### How to complete this task
The lines from the start of the listing through the line containing "- the tail behind" should be printed exactly, and no other lines should be printed.
/---
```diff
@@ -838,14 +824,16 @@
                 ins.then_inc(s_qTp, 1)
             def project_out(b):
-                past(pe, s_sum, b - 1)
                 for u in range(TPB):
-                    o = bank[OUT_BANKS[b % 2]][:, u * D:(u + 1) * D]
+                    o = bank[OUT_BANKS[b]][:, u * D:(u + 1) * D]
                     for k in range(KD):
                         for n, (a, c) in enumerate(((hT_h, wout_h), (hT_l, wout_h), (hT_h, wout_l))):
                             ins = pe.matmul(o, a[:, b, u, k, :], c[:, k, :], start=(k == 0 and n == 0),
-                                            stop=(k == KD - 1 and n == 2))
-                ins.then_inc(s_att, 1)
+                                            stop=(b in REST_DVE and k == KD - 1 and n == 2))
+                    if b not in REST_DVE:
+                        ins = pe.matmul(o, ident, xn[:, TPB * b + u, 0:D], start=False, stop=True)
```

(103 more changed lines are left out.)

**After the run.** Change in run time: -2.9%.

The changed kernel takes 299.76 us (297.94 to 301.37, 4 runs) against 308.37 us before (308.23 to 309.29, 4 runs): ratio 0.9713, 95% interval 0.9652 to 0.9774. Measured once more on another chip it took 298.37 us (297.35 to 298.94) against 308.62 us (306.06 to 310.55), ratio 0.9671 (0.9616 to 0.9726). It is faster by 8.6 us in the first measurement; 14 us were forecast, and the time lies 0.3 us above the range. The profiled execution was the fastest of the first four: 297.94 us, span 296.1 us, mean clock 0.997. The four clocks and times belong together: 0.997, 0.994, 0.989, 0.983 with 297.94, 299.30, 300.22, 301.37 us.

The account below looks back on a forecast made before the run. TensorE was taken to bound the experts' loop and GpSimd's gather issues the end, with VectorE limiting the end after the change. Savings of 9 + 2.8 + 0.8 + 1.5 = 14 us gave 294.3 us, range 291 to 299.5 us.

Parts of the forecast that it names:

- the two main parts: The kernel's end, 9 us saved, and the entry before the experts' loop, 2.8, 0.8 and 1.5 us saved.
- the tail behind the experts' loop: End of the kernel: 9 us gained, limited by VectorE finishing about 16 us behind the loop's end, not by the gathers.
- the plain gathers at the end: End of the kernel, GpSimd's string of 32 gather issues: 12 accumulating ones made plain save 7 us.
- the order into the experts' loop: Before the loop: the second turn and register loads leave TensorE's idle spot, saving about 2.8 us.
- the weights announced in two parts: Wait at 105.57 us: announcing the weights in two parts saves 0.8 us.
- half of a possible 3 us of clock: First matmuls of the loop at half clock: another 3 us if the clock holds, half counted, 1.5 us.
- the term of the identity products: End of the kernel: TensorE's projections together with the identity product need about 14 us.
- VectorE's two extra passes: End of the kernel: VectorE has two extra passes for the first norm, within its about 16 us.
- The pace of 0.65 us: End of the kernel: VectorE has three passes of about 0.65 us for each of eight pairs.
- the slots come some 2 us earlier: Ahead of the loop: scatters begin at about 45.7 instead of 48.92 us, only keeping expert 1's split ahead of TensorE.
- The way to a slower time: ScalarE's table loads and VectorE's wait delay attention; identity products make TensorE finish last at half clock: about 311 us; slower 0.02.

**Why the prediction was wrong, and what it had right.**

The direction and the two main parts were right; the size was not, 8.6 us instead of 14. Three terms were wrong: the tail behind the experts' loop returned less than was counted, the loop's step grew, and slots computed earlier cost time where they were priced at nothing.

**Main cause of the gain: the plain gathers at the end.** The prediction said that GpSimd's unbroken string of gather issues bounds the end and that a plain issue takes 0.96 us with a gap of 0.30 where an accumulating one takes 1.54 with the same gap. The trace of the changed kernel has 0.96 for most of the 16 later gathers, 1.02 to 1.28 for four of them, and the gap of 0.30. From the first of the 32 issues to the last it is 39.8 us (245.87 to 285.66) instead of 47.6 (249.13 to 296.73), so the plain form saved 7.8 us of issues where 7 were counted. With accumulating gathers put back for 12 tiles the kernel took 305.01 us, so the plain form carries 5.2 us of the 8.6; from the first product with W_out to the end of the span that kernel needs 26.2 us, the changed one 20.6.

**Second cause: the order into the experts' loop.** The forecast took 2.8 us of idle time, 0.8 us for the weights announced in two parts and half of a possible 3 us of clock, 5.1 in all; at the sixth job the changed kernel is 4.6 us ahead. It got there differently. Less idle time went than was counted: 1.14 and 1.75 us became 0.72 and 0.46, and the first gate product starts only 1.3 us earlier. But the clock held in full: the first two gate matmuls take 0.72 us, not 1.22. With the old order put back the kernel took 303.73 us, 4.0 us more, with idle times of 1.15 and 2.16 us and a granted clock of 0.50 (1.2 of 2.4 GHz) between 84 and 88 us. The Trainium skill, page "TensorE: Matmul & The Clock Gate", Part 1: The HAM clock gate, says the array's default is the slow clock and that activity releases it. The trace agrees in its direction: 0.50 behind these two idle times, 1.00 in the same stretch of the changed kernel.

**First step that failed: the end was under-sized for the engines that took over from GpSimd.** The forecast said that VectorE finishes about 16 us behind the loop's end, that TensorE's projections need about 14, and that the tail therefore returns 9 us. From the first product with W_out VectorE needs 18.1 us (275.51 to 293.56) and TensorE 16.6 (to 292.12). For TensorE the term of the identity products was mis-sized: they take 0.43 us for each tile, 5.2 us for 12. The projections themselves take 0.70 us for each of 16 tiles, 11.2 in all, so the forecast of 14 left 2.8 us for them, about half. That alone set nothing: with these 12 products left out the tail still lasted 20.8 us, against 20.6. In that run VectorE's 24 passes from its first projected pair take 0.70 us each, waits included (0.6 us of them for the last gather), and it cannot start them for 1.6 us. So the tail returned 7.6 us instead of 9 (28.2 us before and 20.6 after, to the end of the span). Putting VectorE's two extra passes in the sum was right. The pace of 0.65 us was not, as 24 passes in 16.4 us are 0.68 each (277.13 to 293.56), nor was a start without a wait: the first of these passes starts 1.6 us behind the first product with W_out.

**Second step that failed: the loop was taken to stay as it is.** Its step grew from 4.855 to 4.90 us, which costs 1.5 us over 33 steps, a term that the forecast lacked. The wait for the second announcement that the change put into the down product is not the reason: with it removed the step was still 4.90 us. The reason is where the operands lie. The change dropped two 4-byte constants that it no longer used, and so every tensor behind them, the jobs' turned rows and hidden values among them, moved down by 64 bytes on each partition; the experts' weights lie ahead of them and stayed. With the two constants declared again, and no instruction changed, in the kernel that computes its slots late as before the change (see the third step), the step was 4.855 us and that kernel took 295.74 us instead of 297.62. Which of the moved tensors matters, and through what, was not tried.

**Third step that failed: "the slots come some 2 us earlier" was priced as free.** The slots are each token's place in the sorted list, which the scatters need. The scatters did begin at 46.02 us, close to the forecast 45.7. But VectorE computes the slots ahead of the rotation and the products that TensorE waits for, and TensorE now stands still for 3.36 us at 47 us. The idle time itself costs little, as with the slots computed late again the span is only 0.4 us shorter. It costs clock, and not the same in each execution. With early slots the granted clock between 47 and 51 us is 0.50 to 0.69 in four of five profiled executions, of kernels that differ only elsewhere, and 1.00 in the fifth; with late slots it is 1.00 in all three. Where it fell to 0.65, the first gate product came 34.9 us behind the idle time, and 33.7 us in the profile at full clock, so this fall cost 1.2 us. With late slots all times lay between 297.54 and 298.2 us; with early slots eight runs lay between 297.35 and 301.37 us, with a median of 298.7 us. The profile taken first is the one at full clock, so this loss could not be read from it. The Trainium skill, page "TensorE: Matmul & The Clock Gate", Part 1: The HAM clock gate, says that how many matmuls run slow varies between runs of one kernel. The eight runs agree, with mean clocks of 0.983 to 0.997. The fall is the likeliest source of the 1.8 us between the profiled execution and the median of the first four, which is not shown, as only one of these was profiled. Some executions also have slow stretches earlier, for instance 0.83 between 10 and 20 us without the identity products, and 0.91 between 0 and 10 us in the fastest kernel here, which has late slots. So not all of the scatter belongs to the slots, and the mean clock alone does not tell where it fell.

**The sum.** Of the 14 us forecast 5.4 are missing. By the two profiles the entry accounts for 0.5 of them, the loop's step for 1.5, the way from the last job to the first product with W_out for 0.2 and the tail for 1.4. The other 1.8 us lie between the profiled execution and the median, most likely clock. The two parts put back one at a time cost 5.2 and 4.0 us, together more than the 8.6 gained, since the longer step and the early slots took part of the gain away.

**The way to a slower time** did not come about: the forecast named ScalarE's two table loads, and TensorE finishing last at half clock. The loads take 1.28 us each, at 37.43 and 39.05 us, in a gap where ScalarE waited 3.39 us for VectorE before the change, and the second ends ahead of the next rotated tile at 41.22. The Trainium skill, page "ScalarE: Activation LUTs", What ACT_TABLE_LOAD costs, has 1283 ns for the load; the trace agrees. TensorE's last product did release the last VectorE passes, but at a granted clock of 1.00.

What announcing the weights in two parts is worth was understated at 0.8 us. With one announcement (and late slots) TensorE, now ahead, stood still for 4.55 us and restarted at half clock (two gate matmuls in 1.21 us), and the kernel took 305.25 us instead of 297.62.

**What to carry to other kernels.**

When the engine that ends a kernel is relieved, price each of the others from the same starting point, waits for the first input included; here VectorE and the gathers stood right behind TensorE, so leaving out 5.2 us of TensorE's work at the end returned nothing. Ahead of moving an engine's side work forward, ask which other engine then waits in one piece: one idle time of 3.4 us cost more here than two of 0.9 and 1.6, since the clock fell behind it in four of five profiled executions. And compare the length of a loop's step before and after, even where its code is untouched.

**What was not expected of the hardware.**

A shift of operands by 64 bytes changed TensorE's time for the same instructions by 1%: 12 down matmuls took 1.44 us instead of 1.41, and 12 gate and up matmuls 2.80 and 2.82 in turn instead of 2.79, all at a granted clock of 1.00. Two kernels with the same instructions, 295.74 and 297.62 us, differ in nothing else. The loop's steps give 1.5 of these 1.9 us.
\---
### Response to the task
```diff
@@ -838,14 +824,16 @@
                 ins.then_inc(s_qTp, 1)
             def project_out(b):
-                past(pe, s_sum, b - 1)
                 for u in range(TPB):
-                    o = bank[OUT_BANKS[b % 2]][:, u * D:(u + 1) * D]
+                    o = bank[OUT_BANKS[b]][:, u * D:(u + 1) * D]
                     for k in range(KD):
                         for n, (a, c) in enumerate(((hT_h, wout_h), (hT_l, wout_h), (hT_h, wout_l))):
                             ins = pe.matmul(o, a[:, b, u, k, :], c[:, k, :], start=(k == 0 and n == 0),
-                                            stop=(k == KD - 1 and n == 2))
-                ins.then_inc(s_att, 1)
+                                            stop=(b in REST_DVE and k == KD - 1 and n == 2))
+                    if b not in REST_DVE:
+                        ins = pe.matmul(o, ident, xn[:, TPB * b + u, 0:D], start=False, stop=True)
```

(103 more changed lines are left out.)

**After the run.** Change in run time: -2.9%.

The changed kernel takes 299.76 us (297.94 to 301.37, 4 runs) against 308.37 us before (308.23 to 309.29, 4 runs): ratio 0.9713, 95% interval 0.9652 to 0.9774. Measured once more on another chip it took 298.37 us (297.35 to 298.94) against 308.62 us (306.06 to 310.55), ratio 0.9671 (0.9616 to 0.9726). It is faster by 8.6 us in the first measurement; 14 us were forecast, and the time lies 0.3 us above the range. The profiled execution was the fastest of the first four: 297.94 us, span 296.1 us, mean clock 0.997. The four clocks and times belong together: 0.997, 0.994, 0.989, 0.983 with 297.94, 299.30, 300.22, 301.37 us.

The account below looks back on a forecast made before the run. TensorE was taken to bound the experts' loop and GpSimd's gather issues the end, with VectorE limiting the end after the change. Savings of 9 + 2.8 + 0.8 + 1.5 = 14 us gave 294.3 us, range 291 to 299.5 us.

Parts of the forecast that it names:

- the two main parts: The kernel's end, 9 us saved, and the entry before the experts' loop, 2.8, 0.8 and 1.5 us saved.
- the tail behind the experts' loop: End of the kernel: 9 us gained, limited by VectorE finishing about 16 us behind the loop's end, not by the gathers.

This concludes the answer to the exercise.